Мэр призывал к тишине и порядку, но безуспешно. Он просил, даже умолял, но тишина установилась лишь после того, как сестра Клер, которую вернула к жизни пригоршня соли, услужливо сунутая ей под самый нос сестрою Клотильдой, встала, шатаясь, на ноги. Лишь тогда мэр смог продолжить:

– Эта девица проведет ночь здесь; разумеется, связанной. На рассвете наш совет вновь соберется и…

Тут сестра Екатерина и сестра Клотильда вновь попытались завести разговор о епископе. Сестра Маргарита отнеслась к их словам безучастно, а сестра Клер, которую до того смотрительница лазарета поддерживала под локоть, высвободила руку – после чего пожилая монахиня, устало вздохнув, отошла в сторону – и заявила, что это дела мирские и потому решать их нужно келейно, в самом монастыре, так что нечего зря тревожить епископа: тот и так согласится со всем, что скажет месье мэр. При этом последний с некоторым озорством в голосе заметил, что недостоин, чтобы его ставили в один ряд с самим епископом, но, прежде чем старый лукавец, принявший теперь весьма изящную позу, успел, гордо выпячивая клинышек своей бороды, завершить начатую им фразу, его перебили девицы, начав наперебой предлагать свои наказания: меня следовало сжечь на костре, отправить в изгнание, удушить с помощью положенных на меня досок, поверх которых можно, к примеру, навалить камни, общий вес которых вдвое превосходил бы мой собственный… Я слушала их, опешив от подобной дикости . И где они только вычитали о подобных приговорах?

Когда мэру наконец дали договорить, было решено: меня запрут на ночь и на рассвете устроят допрос.
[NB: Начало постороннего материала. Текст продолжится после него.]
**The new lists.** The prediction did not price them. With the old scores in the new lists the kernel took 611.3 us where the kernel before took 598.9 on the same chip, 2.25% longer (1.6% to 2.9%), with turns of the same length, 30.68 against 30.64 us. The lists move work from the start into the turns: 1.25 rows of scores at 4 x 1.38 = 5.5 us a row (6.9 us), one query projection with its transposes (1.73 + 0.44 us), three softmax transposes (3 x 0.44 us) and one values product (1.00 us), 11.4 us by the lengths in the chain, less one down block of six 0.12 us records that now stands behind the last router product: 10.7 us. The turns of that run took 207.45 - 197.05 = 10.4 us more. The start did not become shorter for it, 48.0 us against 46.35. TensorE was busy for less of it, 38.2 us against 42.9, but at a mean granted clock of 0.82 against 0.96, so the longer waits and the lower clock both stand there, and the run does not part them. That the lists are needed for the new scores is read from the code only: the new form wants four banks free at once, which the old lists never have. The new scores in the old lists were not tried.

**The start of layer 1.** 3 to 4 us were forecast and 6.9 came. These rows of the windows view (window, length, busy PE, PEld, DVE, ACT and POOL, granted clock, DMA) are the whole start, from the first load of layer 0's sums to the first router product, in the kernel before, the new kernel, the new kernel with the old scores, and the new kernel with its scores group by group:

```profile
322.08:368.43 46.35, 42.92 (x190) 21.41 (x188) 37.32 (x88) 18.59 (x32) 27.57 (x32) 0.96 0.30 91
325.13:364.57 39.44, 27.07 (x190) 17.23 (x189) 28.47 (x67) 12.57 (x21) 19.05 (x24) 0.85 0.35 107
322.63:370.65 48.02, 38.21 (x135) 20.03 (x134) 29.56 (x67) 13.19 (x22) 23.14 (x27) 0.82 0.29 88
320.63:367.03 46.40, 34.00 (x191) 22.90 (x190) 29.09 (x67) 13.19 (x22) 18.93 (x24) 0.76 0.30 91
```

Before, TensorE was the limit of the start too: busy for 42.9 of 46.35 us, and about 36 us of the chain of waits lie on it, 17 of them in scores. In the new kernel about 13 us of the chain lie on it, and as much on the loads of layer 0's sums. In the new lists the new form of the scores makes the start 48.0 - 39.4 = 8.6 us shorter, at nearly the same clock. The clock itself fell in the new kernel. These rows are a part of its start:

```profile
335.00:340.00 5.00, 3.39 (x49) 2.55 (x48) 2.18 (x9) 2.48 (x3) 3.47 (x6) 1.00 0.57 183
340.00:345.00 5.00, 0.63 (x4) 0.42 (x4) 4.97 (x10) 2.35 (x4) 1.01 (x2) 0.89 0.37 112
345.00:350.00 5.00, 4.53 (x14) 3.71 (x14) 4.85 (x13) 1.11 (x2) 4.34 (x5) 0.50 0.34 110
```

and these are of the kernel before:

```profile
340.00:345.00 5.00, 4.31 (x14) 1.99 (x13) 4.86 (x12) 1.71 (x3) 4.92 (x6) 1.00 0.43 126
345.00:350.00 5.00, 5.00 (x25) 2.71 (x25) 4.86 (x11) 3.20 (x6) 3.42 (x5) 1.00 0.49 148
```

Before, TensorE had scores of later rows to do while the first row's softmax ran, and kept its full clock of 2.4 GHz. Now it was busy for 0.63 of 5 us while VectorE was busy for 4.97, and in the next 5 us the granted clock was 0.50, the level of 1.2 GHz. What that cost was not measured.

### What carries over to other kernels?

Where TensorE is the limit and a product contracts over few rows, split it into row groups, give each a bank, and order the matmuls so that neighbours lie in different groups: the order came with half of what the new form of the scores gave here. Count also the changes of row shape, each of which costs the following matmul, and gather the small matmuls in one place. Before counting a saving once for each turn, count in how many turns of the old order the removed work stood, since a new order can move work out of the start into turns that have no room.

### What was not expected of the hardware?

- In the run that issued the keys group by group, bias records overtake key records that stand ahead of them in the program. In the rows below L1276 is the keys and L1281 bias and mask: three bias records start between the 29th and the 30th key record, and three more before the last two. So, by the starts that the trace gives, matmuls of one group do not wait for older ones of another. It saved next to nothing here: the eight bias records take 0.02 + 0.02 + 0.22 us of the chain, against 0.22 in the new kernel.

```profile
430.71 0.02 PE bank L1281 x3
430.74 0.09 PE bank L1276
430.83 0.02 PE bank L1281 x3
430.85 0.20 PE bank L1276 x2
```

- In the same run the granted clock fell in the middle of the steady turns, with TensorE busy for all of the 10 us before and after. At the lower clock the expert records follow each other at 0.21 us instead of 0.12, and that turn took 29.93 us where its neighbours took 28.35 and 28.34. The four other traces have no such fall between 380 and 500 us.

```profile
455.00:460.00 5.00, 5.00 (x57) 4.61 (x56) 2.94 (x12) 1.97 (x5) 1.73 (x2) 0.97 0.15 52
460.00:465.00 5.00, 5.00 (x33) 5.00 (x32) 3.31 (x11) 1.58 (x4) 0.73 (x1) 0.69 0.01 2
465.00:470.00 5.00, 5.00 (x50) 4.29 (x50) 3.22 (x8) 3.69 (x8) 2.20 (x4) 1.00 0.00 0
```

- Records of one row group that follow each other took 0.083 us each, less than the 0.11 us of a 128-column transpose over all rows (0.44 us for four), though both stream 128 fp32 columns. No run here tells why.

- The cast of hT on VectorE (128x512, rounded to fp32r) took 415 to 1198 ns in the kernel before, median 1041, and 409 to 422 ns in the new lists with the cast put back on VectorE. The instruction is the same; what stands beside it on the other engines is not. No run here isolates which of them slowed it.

Что же до сестры Клер де Сазильи, ближайшее утро застанет ее новой матерью-настоятельницей монастыря.

Собравшиеся встретили эту весть радостными возгласами. Лишь сестра Клер все никак не могла оправиться от пережитого ею потрясения. Она молча стояла, не в силах оторвать от меня взор, а обезображенное лицо ее было страшным. Мэр, словно заправский епископ, вознес молитву о скорейшем ее выздоровлении и благословил ее грядущее управление монастырем. На том и закончили. Сестру Клер подхватили под руки юные сподвижницы и вывели из библиотеки; позади шли смотрительница лазарета, ключница и совсем сбитая с толку молодая сестра Екатерина.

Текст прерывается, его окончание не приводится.